While Smith lauds Geneva, Peterson’s salvaged-steel sculpture of a giant turquoise bug impaled on a wooden cross is titled “The Citizens’ Battle Against Magcorp.” He writes, “[T]he magnesium refinery on the southwest shore of Great Salt Lake was, arguably, the dirtiest industrial operation in America.” It’s a tale he makes worth reading.


The always-exceptional Earl Jones offers a tranquil landscape of Peoa, accompanied by an essay that begins: “A beautiful house in the wrong place can be an ugly thing.” His musings on the invasion of small communities by city folk and their dogs leads him to the conclusion: “Painting what is left doesn’t seem to help—it may even encourage the rush to buy a ‘piece of it.’ If I were to paint these cancers on the land as protest I would only lose my audience and ruin my career; hence I am caught up in it as well. I am literally looking the other way.”

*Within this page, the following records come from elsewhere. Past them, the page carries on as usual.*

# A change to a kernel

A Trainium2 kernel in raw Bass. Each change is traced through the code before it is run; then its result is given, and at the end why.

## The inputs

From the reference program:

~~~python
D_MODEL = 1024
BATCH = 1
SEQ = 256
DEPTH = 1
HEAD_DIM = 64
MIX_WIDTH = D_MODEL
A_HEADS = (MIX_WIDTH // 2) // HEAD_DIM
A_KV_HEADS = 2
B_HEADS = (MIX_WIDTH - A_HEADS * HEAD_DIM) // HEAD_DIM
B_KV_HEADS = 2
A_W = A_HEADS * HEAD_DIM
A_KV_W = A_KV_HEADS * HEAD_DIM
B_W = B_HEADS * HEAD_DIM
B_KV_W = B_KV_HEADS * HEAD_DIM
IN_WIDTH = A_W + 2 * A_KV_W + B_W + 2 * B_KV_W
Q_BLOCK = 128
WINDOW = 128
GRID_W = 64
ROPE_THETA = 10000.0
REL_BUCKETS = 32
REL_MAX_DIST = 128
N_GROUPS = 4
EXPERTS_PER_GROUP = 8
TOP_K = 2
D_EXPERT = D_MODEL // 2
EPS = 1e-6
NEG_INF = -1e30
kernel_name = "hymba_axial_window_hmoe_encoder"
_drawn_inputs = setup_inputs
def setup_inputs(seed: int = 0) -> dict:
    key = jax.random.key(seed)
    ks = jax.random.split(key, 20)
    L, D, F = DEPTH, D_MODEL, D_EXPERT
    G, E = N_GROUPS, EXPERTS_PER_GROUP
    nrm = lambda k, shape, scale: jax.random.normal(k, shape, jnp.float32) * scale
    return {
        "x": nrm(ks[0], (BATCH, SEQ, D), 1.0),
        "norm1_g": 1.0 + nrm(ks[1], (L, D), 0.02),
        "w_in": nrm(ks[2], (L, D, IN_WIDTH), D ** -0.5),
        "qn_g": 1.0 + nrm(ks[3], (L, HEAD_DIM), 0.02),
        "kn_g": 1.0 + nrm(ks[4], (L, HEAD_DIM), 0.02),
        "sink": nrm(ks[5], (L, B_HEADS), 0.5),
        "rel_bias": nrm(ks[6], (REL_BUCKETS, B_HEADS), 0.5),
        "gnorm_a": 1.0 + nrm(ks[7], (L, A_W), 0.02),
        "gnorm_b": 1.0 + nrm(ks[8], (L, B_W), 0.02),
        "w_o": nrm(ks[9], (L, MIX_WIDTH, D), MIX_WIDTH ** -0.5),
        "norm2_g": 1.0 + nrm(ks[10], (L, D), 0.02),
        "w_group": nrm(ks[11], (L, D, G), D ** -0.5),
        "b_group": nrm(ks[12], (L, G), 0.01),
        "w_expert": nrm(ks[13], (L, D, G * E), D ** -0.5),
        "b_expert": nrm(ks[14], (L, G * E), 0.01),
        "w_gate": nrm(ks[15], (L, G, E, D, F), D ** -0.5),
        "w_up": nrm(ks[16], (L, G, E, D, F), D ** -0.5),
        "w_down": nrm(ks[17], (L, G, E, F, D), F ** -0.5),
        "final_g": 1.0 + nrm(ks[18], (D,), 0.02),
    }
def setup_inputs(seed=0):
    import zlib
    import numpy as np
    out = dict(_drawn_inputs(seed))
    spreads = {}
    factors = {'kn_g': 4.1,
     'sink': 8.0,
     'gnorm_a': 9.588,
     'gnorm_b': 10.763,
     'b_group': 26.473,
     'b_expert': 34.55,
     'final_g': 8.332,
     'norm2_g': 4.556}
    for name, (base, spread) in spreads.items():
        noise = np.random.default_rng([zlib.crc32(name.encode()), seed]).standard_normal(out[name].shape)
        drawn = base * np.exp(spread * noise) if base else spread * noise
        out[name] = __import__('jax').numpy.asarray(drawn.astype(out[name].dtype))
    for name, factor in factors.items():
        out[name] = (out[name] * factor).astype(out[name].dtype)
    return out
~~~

Other artists cover subjects as wide ranging as clear-cutting (Ken Baxter’s striking painting “Forest Fire”), cattle grazing (Cyrus Mejia’s delightful “Sacred Cow” painting), and the disappearance of western symbols (David Baddley’s selenium silver gelatin print of a dead and dangling “Coyote”). There’s also an added level of resonance to the stunning iridescent colors in Raphael De Peyer’s microphotographic “worlds within worlds” work “The Kiss,” which seems to reveal “two people (or angels!) reaching out to embrace.” De Peyer, who fully succeeds in his stated intent to transport the viewer to another world, tragically left our world the day this show opened.


Larry Graham Clarkson obscured his landscape painting with an actual mini-blind, effectively parodying our estrangement from nature. Most people, he writes, experience the landscape looking through magazines, door frames, car windows and computer screens. “Perhaps you are different,” Clarkson notes in his commentary for the show—“you came to this art exhibit to experience nature. If you did, leave immediately and go take a hike. Don’t forget your sunglasses.”